Les mots susceptibles de définir cette pépites n'existent pas encore : parce que "Les sept morts d'Evelyn Harcastle" a probablement plusieurs années d'avance sur la littérature actuelle, les terme les plus appropriés pour en vanter l'audacieuse qualité n'ont certainement pas encore été inventés. Si l'on devait se contenter d'un seul mot, ce serait peut-être "Wouah!", qui résume à merveille l'effet de ce livre sur le lecteur.
Jamais totalement roman de fantasy ou de science-fiction, "

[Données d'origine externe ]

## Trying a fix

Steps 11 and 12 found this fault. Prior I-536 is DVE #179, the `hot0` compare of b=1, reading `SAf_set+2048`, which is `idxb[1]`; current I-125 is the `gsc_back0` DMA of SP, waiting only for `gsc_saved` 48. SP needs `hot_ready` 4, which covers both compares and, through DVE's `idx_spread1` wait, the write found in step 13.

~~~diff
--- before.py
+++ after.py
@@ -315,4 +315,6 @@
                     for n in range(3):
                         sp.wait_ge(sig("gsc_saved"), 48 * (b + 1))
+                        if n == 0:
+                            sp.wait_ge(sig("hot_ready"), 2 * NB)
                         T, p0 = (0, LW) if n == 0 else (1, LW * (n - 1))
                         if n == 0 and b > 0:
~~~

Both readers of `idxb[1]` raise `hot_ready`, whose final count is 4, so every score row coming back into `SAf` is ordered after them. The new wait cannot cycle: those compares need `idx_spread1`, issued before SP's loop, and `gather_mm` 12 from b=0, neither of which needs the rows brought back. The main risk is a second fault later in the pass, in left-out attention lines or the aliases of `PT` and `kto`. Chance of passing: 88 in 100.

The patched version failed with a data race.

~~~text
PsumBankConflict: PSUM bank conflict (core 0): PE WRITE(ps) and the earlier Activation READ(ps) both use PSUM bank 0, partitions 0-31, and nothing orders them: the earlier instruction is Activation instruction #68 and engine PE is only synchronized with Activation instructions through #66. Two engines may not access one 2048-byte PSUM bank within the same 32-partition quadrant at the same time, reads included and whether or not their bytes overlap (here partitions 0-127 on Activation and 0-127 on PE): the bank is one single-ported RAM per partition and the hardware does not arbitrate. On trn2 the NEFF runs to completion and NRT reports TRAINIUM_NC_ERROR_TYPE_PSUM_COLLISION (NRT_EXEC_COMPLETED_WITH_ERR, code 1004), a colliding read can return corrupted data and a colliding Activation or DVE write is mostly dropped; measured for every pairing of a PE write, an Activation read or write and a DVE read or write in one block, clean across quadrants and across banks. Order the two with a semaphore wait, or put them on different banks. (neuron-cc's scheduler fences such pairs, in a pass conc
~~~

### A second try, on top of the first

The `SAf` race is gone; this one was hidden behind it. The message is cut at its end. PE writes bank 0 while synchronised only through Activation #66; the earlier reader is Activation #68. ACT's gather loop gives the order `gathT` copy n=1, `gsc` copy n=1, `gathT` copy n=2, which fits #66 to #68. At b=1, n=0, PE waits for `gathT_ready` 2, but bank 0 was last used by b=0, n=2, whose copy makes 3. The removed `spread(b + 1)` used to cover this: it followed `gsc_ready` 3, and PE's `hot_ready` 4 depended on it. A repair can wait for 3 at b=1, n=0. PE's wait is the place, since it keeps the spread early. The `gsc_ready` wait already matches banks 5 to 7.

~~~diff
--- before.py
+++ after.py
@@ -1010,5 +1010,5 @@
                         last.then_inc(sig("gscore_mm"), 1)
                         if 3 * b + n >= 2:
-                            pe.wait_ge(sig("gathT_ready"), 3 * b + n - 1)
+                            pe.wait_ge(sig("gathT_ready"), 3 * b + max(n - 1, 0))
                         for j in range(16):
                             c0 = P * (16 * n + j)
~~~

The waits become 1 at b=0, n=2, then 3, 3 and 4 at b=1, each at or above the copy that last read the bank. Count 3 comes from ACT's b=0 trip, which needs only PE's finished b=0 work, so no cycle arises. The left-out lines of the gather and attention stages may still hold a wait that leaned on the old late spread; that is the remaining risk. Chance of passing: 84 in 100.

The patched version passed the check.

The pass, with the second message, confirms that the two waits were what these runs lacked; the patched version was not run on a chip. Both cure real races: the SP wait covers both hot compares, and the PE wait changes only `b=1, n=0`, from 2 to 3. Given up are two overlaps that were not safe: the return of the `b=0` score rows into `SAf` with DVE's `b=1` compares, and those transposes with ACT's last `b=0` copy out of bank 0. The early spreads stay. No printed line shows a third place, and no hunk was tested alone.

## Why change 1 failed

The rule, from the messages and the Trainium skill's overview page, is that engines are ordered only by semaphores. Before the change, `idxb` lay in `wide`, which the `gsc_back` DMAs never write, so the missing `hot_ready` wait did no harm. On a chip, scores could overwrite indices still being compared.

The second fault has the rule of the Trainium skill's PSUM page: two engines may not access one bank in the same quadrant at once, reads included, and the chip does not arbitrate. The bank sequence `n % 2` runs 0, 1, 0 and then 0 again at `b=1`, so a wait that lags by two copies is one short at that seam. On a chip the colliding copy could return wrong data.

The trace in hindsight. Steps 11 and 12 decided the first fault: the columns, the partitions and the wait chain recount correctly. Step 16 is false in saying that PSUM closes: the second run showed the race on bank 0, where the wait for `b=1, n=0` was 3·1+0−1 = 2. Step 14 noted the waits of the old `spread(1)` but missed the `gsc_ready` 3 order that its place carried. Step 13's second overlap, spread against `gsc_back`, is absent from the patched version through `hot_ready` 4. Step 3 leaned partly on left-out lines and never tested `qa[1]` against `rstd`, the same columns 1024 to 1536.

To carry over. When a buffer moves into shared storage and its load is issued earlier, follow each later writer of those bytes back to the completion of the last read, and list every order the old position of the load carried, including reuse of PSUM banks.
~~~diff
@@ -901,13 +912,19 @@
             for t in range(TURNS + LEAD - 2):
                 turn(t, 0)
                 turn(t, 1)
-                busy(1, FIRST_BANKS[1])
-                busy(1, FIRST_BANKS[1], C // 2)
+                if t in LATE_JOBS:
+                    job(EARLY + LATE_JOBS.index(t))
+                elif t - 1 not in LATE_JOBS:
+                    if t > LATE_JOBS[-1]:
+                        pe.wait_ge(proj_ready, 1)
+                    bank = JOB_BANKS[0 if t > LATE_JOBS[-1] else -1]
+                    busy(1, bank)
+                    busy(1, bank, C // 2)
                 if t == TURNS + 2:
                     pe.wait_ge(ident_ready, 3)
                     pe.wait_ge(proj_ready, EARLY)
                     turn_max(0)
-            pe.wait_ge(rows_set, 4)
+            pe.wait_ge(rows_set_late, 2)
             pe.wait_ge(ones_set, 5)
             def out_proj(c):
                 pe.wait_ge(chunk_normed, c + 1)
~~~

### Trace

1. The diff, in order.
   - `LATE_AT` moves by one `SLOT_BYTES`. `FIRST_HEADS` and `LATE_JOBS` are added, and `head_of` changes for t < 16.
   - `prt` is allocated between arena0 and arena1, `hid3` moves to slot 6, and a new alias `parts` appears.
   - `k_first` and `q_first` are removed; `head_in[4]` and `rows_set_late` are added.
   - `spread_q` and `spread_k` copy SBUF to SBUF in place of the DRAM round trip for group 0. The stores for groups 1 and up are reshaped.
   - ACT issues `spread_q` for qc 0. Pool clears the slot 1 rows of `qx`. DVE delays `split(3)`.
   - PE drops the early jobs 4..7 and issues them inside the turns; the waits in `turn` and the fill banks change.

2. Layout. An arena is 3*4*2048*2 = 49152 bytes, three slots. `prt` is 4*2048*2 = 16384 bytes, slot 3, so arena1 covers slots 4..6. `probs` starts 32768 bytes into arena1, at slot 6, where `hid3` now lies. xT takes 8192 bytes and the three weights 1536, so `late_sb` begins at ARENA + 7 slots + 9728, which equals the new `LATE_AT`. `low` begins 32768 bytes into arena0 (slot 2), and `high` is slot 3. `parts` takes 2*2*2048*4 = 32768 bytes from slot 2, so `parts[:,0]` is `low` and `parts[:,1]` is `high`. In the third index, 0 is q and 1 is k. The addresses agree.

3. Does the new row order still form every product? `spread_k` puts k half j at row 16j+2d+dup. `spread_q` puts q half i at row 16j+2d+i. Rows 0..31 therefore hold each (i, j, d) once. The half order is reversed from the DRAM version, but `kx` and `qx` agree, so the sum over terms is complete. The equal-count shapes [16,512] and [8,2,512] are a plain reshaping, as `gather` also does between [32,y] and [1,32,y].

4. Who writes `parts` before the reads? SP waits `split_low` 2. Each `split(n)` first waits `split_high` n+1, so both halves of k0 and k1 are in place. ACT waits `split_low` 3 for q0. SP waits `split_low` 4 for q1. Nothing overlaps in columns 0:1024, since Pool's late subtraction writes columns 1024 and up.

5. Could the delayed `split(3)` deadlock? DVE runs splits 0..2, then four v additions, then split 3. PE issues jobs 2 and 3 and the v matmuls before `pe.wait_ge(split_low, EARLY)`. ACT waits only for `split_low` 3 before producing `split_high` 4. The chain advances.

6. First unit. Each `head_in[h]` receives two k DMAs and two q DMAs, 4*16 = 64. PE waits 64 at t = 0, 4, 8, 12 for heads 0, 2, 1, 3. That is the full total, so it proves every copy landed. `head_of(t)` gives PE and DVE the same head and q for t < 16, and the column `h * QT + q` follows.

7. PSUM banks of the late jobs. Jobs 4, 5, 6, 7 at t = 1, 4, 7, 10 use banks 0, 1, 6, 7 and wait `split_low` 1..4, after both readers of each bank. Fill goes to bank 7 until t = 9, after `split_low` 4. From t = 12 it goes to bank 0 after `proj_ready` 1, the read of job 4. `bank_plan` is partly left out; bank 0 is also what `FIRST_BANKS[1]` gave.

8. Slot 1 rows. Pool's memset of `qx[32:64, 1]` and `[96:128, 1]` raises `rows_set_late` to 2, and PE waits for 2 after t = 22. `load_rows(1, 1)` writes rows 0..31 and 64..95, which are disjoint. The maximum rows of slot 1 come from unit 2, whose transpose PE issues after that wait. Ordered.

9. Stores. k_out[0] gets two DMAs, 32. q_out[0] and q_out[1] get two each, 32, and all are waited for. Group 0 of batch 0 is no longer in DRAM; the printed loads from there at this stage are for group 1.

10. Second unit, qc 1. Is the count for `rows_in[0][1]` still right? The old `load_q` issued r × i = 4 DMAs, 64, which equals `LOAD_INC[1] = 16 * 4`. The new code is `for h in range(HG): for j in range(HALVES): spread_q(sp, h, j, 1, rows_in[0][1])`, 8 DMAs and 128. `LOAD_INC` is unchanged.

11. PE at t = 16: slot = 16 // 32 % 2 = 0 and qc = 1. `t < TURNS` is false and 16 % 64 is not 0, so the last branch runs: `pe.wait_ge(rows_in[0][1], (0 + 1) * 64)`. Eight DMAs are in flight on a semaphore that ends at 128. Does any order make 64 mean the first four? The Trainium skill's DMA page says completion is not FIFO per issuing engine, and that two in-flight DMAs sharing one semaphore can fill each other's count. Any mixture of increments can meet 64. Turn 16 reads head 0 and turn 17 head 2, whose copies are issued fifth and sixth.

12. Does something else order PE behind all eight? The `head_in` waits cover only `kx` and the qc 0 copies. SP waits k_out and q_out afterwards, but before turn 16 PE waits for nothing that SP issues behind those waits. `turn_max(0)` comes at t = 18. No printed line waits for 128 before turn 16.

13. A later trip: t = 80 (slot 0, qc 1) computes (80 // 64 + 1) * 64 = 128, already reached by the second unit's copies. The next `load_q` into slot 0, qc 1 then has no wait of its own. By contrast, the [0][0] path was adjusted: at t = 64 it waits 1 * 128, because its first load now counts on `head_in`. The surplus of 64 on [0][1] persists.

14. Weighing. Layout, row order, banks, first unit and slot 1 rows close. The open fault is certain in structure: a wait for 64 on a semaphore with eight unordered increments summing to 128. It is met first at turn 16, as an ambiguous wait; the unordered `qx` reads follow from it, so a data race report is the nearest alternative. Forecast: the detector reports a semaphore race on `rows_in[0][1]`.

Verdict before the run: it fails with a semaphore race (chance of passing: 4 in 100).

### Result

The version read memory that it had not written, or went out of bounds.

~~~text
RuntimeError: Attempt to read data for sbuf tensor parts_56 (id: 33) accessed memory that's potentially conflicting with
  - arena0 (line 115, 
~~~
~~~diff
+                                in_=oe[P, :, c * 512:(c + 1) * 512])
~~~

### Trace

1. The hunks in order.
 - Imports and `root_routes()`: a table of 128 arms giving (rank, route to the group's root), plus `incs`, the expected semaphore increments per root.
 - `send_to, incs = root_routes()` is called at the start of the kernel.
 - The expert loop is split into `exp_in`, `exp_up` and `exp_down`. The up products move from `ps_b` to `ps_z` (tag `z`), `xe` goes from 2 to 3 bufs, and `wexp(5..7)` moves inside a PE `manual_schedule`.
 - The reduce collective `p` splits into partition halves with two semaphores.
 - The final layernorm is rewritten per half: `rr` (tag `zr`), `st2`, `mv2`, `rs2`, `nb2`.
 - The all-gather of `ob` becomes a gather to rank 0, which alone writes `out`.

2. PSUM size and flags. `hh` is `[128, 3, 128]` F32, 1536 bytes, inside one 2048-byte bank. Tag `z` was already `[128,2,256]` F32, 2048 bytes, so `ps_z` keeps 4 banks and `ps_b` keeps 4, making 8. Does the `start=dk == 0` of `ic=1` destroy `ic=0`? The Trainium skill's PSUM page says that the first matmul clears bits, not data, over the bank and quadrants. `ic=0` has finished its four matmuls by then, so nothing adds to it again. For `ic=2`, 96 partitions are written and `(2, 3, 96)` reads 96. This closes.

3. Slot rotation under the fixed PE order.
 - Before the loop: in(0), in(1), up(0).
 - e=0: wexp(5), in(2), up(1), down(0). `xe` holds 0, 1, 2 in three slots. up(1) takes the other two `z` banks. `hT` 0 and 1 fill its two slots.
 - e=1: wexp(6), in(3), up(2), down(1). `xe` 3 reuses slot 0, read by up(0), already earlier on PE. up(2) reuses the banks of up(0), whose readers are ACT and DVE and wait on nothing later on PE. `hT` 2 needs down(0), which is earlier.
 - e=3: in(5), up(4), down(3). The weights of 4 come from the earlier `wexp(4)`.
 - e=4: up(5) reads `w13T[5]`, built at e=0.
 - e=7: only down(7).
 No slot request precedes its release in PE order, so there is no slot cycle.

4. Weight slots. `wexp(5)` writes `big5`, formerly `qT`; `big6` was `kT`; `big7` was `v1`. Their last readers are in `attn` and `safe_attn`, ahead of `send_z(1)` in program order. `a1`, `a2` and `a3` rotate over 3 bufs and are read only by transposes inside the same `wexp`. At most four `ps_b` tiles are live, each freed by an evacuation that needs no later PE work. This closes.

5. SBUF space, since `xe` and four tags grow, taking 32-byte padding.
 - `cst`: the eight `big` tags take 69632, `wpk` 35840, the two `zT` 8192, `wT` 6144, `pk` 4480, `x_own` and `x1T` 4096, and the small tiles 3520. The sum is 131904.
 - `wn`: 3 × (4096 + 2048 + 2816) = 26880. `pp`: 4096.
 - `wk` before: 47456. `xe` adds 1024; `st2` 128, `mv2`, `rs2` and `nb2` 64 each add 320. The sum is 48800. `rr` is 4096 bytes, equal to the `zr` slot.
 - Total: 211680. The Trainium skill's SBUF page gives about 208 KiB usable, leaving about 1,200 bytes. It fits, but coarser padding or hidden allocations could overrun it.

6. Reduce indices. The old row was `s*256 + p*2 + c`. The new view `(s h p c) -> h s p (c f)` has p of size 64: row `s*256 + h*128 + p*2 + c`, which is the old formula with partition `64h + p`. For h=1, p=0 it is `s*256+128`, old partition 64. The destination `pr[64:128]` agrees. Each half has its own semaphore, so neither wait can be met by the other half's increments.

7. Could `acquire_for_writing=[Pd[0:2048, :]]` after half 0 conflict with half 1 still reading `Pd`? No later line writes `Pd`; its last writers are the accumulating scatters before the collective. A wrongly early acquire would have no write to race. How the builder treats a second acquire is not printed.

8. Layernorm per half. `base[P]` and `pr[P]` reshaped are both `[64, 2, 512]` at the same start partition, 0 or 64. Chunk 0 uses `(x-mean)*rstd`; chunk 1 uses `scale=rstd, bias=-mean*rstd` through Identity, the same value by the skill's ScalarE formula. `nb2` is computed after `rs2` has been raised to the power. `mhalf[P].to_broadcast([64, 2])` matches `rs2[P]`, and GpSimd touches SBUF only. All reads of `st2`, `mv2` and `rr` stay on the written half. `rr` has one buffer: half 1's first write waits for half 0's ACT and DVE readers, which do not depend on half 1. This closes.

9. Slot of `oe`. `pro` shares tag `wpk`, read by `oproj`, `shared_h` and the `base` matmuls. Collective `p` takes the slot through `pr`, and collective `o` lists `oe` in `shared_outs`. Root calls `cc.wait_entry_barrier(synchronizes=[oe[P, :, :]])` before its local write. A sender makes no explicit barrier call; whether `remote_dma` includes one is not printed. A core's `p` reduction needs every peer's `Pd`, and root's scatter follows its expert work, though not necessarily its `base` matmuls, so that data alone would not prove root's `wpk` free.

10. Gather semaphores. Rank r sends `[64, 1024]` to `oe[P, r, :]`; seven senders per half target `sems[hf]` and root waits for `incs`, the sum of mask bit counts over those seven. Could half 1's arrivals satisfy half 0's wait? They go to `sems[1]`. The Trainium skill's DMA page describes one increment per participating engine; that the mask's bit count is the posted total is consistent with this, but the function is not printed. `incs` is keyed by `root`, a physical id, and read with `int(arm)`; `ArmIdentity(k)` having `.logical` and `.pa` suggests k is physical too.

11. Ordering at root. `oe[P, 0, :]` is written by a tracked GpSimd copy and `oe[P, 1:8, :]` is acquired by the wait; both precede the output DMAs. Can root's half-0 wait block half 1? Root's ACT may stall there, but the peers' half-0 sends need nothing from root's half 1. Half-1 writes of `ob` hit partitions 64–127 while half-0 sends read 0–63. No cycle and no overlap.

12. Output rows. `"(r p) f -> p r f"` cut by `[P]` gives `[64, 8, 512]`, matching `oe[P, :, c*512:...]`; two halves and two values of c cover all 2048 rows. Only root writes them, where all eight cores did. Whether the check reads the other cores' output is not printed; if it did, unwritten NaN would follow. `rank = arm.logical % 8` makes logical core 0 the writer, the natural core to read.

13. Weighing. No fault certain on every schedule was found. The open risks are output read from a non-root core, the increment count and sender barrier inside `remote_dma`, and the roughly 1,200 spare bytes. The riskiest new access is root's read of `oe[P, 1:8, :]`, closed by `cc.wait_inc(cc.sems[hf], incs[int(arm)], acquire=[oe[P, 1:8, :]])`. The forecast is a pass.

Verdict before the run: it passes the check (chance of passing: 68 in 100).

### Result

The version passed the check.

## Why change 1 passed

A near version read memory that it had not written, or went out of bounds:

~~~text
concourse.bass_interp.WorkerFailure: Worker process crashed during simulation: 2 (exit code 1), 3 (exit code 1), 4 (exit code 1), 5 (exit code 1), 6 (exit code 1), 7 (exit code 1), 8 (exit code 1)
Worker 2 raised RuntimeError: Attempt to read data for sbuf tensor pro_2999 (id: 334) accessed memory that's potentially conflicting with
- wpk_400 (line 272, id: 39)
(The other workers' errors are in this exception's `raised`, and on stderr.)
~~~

Les sept morts d'Evelyn Hardcastle" va pourtant y puiser les éléments qui, dans la forme du livre, donnent à l'intrigue policière de
Stuart Turton tout son génie. Car indubitablement, malgré la notion de boucle temporelle qui rythme les 500 pages addictives de ce roman, il reste bel et bien un polar dans son essence. Plutôt que de recouper les éléments de plusieurs protagonistes afin de résoudre un meurtre qui a déjà eu lieu, l'auteur met en scène un personnage principal qui va jouer successivement le rôle de tous ces protagonistes dans le but résoudre un assassinat qui n'est pas encore survenu. Chaque nouvelle journée tient alors autant de la pièce de puzzle que de la poupée russe : les divers éléments s'imbriquent les uns dans les autres et les uns aux autres pour, progressivement, révéler quelque chose de diabolique...
Stuart Turton, dont c'est ici le premier roman, fait preuve d'une audace nourrie de nombreuses inspirations, entre classique et modernité : impossible, dans ce jeu de rôle doublé d'un whodunit vintage et classieux, de ne pas songer au cluedo (le plan illustré du manoir en début d'ouvrage évoque d'ailleurs furieusement le plateau du célèbre jeu) auquel se mêleraient les règles d'un escape game aux allures de "Battle Royale", le tout arrosé de thé bien noir. le résultat, mené de main de maitre, a quelque chose d'une pièce de théâtre baroque où des mécaniques célestes sont constamment à l'oeuvre : chacun, à Blackheath, a son rôle à jouer. Mais comment faire preuve d'improvisation quand le déroulement de la partie vient sans cesse vous rappeler que vous n'êtes qu'une marionnette? Quelle part de libre arbitre lorsque la fin est déjà écrite? L'auteur ne choisit jamais la facilité, complexifiant les règles du jeu sans cesse, nous perdant avec le personnage principal et ses personnalités multiples dans les corridors sinueux de Blackheath. Chaque nouveau rôle endossé confronte le narrateur à la personnalité de son "hôte", laquelle l'influence dès lors fortement, risquant parfois de le corrompre totalement. Au fil des boucles qui se répètent, dans la quête de vérité autant que dans le cheminement initiatique du personnage principal (Que fait-il ici? Qui est-il vraiment?), la nature même du héros risque de se diluer tandis que l'auteur distille quelque chose d'unique, d'indescriptible, qui nous tient en haleine jusqu'au dénouement.
En bref : Page-turner de génie, "
Les sept morts d'Evelyn Hardcastle" et une véritable pépite, audacieuse et brillante. Tour de force littéraire qui mêle les genres et les codes sans jamais en pâtir (bien au contraire), ce roman est un polar diabolique à la construction labyrinthique et à la galerie de personnages fascinants. Cette lecture sans précédent est un véritable coup de coeur.